They don’t have a name for this dessert at 1618 West Seafoood Grille, but I have one: Chocolate Orgasm. The description alone taps into primal pleasure centers: “Warm soft chocolate cake with pecans, caramel, raspberry sauce and whipped cream.”
Be honest — just the three simple words above, when combined, compelled you to read this post. Warm. Soft. Chocolate.
Now, I won’t take the time and space here to tell you about women and chocolate. If you don’t know already, you haven’t been paying attention. Suffice it to say that chocolate is to a romantic meal what Barry White is to music. So there was no question that our anniversary dinner Saturday night would end with something made of chocolate.
I’d like to describe what it looked like in more detail, but the sensations that followed blotted out any clear memories of its mere appearance. I recall that it was small, round, and medium brown on the outside with the barest trace of a crust. I know that it was topped with whipped cream, and surrounded by caramel and raspberry sauce. But what happened next stopped any further examination.

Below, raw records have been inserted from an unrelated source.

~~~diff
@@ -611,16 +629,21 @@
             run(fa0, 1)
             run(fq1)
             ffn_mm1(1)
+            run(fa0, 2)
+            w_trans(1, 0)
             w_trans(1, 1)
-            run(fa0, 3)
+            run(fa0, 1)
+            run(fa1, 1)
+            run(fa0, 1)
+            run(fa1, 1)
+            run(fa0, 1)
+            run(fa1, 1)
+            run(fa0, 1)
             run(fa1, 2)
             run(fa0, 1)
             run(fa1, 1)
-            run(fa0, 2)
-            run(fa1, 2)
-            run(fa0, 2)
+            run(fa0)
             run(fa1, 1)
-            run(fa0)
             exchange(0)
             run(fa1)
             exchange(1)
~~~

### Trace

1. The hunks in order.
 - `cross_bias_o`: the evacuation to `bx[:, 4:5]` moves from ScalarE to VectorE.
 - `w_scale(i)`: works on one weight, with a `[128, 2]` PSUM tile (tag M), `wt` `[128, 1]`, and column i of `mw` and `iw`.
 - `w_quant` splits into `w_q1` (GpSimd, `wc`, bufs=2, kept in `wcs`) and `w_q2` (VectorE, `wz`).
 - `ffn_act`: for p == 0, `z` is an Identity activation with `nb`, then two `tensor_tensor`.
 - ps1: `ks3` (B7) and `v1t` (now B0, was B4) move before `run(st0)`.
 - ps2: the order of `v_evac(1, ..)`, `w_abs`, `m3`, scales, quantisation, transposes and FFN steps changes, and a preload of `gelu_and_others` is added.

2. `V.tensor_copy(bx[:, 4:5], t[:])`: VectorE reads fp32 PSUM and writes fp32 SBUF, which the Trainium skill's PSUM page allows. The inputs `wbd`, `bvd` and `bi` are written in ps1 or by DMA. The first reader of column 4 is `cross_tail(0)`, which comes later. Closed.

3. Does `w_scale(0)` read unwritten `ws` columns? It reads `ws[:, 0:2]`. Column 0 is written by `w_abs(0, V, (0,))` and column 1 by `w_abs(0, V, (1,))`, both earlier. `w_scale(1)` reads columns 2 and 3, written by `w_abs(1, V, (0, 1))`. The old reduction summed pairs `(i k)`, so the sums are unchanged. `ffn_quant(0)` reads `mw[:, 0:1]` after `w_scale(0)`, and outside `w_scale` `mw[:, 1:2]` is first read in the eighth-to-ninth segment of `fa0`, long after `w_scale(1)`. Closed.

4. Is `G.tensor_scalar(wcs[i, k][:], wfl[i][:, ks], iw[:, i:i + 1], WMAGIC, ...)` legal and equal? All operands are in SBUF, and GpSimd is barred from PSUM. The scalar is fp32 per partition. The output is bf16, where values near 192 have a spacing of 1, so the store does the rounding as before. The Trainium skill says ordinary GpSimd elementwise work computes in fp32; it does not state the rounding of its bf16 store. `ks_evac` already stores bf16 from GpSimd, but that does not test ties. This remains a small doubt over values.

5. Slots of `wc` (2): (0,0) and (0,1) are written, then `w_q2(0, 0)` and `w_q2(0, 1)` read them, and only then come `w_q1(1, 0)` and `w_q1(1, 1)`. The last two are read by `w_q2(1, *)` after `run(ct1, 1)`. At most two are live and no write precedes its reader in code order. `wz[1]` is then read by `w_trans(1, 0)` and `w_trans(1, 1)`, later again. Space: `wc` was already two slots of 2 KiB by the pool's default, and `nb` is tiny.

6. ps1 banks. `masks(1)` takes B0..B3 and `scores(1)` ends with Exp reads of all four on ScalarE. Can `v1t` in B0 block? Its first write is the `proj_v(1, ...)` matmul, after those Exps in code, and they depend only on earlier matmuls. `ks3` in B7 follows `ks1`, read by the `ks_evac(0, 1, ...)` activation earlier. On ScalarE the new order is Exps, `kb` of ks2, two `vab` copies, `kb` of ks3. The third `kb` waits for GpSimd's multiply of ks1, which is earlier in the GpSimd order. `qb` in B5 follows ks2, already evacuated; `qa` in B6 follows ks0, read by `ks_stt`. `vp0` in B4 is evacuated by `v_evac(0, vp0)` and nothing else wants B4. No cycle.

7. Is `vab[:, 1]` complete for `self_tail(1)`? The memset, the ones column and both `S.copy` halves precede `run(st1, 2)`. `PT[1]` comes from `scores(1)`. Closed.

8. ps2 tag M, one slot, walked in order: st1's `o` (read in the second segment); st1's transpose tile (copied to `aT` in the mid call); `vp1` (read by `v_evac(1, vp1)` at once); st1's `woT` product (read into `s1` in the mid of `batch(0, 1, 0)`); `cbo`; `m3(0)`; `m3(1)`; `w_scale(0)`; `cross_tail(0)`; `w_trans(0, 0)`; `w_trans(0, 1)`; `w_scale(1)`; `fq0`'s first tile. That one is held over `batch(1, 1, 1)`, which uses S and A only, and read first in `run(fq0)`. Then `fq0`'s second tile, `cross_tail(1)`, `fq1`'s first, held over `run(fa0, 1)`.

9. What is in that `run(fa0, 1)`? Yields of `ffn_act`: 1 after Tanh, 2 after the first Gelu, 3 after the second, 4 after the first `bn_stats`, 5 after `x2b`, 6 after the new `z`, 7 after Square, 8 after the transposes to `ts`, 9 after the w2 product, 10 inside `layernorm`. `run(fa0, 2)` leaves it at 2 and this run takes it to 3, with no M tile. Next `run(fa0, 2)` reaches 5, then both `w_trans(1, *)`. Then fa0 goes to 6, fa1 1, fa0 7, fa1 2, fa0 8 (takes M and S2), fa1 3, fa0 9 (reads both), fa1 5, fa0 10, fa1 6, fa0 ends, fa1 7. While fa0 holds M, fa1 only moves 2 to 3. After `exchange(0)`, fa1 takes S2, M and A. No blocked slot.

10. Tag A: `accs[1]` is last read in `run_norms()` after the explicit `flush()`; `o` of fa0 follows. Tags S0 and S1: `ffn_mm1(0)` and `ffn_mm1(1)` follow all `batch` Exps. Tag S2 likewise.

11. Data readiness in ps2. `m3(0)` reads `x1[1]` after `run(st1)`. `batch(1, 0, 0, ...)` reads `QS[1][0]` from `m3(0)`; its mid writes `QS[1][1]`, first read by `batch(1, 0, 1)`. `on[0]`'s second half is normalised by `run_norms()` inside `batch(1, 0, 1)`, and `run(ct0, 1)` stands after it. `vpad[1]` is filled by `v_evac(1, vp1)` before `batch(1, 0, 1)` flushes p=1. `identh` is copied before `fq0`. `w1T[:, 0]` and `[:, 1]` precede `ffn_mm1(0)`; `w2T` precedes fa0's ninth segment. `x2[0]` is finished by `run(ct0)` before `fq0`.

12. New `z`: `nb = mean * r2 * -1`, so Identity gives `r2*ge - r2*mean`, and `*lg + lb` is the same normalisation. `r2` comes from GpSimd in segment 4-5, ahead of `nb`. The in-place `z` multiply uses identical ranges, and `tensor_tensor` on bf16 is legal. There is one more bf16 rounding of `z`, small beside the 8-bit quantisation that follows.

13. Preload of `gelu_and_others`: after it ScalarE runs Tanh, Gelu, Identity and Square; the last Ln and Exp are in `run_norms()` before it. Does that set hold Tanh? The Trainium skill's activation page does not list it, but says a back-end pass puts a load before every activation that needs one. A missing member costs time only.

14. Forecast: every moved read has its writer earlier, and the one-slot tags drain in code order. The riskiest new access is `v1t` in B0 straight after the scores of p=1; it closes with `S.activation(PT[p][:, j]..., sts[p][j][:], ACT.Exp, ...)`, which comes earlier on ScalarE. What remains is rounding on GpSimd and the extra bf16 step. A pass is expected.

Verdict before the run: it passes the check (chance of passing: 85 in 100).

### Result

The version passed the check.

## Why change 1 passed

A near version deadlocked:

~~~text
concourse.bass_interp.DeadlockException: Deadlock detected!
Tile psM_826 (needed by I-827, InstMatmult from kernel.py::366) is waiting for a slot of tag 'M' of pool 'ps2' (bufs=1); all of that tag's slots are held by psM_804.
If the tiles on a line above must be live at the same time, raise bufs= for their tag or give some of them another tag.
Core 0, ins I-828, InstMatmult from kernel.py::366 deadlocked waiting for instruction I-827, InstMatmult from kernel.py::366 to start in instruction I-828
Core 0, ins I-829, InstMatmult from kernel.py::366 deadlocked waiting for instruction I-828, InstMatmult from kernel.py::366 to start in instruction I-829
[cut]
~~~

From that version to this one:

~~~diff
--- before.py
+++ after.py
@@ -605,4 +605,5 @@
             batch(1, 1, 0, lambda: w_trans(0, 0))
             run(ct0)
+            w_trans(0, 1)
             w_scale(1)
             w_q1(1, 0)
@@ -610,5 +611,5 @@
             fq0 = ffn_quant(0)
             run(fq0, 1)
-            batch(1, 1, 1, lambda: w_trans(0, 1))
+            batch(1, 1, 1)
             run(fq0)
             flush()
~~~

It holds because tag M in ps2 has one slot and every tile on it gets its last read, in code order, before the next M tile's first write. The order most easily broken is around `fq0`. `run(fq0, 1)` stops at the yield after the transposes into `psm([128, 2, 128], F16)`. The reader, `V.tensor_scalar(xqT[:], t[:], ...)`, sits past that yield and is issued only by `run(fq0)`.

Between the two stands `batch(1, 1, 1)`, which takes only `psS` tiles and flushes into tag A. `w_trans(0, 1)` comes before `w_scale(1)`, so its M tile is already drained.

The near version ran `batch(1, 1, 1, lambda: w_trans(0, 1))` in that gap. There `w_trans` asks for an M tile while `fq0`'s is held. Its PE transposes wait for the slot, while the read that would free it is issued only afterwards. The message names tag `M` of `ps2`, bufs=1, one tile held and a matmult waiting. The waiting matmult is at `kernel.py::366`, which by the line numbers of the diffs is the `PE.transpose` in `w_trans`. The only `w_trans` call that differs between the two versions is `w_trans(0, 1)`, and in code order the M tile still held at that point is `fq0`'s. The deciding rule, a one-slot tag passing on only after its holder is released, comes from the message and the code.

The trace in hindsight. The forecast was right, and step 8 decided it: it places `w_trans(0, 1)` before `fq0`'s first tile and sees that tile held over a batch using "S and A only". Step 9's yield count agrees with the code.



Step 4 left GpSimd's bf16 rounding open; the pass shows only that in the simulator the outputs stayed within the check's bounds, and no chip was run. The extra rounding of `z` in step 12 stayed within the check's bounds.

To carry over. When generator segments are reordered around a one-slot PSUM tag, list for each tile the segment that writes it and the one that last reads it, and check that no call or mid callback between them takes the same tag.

I was distracted by late-arriving coffee, so Herb sank his fork into the cake first, producing a lava-like flow of — what else — warm, soft chocolate. Liquid chocolate, soft bits of cake, whipped cream and raspberry sauce combined for a taste sensation that left all the death-by-chocolates and mile-high chocolate cakes behind, like the sweet but distant memory of your first-grade boyfriend.
We offered via the waiter to adopt, or be adopted by, the chef. And got a table-side visit from the general manager, who explained that, like so many genius inventions, this one happened by accident. It started in New York restaurants that were making invidivual chocolate cakes. They unintentionally undercooked them, but the patrons liked it so much, they started doing it on purpose, and voila! The chocolate orgasm.
For me personally, this ranks right up there with the discovery of electricity and Penicillin.
I won’t elaborate any more on the events of our anniversary date, except to say that the meal — and especially the dessert — at 1618 West was, shall we say, inspirational.